One of them is the price of an electric car, a very important factor that conditions its purchase, especially when compared to its combustion counterpart.
For this reason, many manufacturers are working to be the first or at least one of the first to offer an economical electric car.
Currently in Spain, the king of the low-cost electric car is undoubtedly the Dacia Spring, a small utility vehicle that makes it an ideal option for getting around big cities without any worries and for less than 20,000 euros.
The Chinese manufacturers that are starting to arrive in Europe are also fighting for this virtually captive market, to which we now have to add a new Citroën contender.
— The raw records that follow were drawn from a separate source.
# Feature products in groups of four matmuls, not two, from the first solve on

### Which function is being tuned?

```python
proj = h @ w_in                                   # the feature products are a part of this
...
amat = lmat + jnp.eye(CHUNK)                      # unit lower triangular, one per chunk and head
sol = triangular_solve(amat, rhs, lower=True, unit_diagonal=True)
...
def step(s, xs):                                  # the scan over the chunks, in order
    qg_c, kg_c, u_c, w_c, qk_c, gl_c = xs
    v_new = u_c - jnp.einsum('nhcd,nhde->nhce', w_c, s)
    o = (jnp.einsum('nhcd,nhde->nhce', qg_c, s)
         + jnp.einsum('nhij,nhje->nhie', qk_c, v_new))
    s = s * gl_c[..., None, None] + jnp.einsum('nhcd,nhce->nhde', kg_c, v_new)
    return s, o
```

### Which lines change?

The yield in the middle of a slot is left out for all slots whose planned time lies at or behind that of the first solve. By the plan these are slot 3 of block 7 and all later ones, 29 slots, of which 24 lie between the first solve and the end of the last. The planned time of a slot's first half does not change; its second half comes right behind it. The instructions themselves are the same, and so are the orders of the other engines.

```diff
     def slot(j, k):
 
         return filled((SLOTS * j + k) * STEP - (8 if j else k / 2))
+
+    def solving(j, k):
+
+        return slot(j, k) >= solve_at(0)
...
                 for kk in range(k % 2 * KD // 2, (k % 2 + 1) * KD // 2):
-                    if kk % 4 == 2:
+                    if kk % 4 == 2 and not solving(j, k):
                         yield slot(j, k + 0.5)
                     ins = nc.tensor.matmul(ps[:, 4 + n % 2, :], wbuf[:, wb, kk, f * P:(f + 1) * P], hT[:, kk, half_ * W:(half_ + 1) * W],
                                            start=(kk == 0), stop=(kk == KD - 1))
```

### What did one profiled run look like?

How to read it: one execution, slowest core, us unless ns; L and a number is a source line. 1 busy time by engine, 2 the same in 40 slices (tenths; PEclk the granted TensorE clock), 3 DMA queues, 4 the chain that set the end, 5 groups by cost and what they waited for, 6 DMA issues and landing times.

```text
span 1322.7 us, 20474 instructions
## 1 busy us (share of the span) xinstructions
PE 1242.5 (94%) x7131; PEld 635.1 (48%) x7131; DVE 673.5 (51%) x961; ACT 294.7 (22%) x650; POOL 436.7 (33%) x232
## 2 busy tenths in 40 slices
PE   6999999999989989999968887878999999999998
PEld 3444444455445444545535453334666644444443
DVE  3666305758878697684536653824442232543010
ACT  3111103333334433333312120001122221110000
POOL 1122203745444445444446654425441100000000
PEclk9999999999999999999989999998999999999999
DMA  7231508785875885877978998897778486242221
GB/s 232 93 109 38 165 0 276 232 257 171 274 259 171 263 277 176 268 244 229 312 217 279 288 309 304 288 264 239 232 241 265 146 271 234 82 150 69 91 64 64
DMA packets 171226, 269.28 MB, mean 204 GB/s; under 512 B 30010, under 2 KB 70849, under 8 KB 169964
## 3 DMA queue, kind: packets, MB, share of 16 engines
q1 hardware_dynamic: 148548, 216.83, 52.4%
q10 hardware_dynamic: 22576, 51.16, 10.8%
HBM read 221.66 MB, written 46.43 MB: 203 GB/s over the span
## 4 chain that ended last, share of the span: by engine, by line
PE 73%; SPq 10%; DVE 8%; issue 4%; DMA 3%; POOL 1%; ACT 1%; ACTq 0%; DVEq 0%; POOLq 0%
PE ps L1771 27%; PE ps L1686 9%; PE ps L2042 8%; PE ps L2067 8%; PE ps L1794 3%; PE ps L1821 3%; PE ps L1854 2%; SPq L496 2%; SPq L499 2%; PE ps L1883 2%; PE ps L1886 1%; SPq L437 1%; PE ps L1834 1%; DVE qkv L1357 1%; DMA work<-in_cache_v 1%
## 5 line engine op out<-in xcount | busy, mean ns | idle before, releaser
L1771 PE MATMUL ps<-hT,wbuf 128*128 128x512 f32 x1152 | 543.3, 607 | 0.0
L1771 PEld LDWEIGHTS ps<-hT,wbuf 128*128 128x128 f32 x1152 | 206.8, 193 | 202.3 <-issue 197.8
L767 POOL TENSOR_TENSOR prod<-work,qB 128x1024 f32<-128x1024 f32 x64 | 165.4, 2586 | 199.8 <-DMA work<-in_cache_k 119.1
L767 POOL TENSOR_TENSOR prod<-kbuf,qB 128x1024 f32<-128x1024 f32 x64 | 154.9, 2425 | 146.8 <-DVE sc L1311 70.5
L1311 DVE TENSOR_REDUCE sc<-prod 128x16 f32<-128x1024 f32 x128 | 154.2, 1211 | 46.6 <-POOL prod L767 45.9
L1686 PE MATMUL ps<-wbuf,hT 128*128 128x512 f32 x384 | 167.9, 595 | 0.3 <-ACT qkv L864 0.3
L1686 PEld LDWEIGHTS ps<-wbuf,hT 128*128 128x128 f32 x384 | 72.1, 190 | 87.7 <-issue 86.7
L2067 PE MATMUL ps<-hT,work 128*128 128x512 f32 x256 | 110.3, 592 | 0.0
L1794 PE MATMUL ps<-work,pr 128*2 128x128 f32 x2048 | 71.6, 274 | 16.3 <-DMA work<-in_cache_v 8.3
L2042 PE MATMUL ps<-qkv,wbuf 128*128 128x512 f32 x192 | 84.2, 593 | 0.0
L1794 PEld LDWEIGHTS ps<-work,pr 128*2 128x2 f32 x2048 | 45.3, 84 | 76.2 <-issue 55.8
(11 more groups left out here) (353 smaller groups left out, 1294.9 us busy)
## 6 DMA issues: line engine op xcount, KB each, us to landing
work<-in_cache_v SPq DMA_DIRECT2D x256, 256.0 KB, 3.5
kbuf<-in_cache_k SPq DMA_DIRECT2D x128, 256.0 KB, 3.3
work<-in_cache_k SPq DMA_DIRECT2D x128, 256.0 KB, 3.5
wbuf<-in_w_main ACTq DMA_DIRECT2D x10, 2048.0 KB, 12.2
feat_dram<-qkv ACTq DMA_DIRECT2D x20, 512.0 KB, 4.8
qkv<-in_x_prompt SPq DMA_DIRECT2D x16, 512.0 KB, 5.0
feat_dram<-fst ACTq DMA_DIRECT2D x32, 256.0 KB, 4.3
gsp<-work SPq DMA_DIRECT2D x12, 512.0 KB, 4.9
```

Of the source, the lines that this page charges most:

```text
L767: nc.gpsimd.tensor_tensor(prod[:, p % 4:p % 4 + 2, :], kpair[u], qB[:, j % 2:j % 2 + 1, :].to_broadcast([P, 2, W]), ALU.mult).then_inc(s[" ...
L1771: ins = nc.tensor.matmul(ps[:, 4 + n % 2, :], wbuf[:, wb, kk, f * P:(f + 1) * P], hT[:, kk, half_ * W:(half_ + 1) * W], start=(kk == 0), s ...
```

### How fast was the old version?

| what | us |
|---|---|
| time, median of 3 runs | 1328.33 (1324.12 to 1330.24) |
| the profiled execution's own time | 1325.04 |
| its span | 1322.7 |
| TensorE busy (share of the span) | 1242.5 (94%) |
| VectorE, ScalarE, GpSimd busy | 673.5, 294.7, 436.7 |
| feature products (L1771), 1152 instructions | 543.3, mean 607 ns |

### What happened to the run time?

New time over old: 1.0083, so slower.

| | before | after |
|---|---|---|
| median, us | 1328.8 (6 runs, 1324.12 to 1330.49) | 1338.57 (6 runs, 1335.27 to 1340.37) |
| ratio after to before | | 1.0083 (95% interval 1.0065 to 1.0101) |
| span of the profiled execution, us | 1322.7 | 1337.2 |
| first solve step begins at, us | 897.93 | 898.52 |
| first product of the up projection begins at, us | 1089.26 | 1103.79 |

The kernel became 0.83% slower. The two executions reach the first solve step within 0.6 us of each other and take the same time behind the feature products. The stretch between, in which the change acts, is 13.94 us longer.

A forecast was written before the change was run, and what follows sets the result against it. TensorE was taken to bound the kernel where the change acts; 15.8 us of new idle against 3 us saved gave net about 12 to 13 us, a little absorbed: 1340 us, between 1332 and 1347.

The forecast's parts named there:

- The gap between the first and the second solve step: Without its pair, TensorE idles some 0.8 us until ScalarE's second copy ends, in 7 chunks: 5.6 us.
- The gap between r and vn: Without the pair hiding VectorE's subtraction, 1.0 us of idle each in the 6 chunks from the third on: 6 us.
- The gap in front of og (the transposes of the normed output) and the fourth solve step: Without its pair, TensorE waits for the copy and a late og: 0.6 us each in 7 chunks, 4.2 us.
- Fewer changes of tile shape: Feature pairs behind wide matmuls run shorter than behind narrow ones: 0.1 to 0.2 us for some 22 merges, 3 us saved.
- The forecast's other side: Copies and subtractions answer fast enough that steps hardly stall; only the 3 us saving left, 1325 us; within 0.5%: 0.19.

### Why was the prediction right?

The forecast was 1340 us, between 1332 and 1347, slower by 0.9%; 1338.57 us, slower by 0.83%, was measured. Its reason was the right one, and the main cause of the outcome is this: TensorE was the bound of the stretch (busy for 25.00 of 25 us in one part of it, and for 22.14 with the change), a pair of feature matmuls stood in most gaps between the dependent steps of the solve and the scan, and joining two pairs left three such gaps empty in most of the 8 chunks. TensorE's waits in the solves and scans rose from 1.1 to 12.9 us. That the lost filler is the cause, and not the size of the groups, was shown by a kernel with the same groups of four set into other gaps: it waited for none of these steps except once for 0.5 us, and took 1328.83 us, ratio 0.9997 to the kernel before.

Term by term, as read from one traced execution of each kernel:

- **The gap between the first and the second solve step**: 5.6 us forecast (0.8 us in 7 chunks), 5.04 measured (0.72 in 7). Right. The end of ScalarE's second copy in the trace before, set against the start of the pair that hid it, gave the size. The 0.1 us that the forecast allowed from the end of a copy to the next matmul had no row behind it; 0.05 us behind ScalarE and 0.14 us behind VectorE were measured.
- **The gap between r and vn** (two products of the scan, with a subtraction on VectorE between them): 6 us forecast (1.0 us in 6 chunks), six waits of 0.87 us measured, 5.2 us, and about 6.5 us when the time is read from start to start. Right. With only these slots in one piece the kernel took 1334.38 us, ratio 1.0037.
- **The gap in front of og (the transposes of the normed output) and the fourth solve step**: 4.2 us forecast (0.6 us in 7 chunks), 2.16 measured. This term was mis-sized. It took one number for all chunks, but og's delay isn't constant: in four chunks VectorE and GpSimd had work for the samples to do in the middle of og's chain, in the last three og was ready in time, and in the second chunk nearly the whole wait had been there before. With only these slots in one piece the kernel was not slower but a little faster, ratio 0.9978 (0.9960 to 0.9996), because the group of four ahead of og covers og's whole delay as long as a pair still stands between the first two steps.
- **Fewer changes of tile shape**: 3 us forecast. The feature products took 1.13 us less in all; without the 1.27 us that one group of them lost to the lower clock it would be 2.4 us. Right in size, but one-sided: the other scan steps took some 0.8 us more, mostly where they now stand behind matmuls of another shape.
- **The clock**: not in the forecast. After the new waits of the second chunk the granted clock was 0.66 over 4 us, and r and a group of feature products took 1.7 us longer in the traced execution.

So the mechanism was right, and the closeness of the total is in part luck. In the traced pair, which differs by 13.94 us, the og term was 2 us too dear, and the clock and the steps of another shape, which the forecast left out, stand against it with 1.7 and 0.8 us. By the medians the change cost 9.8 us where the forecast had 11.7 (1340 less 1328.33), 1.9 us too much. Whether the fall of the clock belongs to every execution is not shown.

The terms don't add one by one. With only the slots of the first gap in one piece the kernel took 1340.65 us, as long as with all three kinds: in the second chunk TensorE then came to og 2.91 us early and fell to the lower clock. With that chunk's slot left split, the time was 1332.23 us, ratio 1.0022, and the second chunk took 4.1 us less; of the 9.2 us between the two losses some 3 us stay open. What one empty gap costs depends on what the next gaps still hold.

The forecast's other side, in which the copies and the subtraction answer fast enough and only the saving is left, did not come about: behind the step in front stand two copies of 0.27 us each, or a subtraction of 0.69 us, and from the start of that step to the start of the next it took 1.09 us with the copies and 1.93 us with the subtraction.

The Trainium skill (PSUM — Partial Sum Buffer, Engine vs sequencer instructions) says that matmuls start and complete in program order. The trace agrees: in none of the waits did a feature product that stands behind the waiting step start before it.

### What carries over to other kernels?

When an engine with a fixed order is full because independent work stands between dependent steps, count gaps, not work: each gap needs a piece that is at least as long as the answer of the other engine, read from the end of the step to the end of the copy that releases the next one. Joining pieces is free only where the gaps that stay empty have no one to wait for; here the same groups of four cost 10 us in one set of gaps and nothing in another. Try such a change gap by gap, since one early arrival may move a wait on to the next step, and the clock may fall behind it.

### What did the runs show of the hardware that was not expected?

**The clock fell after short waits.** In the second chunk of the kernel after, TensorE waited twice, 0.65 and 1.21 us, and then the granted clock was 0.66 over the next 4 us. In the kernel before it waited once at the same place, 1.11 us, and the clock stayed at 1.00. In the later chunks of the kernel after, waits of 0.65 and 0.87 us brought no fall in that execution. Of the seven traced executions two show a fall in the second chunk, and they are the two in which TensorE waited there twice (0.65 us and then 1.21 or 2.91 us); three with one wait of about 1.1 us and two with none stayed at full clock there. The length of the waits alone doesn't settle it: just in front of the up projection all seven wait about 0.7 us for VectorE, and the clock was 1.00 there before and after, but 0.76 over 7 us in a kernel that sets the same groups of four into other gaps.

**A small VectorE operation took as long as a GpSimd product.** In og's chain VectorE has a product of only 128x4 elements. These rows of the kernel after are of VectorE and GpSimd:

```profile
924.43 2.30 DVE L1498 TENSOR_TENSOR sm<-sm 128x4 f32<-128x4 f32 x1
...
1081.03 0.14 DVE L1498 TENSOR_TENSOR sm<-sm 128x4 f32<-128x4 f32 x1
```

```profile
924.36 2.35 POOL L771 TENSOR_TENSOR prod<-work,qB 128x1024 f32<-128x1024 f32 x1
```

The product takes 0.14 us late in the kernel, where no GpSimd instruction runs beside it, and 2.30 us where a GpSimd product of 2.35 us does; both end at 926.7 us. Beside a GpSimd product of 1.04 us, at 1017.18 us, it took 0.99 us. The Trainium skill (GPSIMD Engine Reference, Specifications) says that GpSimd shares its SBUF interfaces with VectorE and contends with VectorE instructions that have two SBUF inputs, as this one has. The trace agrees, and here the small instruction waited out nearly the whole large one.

The Citroën ë-C3, the French carmaker’s low-cost electric car
The next generation of the Citroën C3 is set to be an all-electric car and the French carmaker’s big weapon to offer its customers a low-cost electric car.
The CEO of Stellantis, Walter Tavares, already indicated a few months ago that today it is very difficult to offer cheap electric cars, as the costs are really high and that the only viable option to reduce costs is to manufacture them in China.
And yes, you guessed it, the Renault group manufactures the Dacia Spring entirely in China and Citroën could do something similar with the future Citroën C3, which is currently manufactured in India, a country with very competitive costs.
Citroën recently unveiled the Citroën Oli prototype, which will mark the brand’s future design, and the Citroën C3 electric car is likely to be based on it for this low-cost electric car offensive aimed at launching an electric car under 20,000 euros.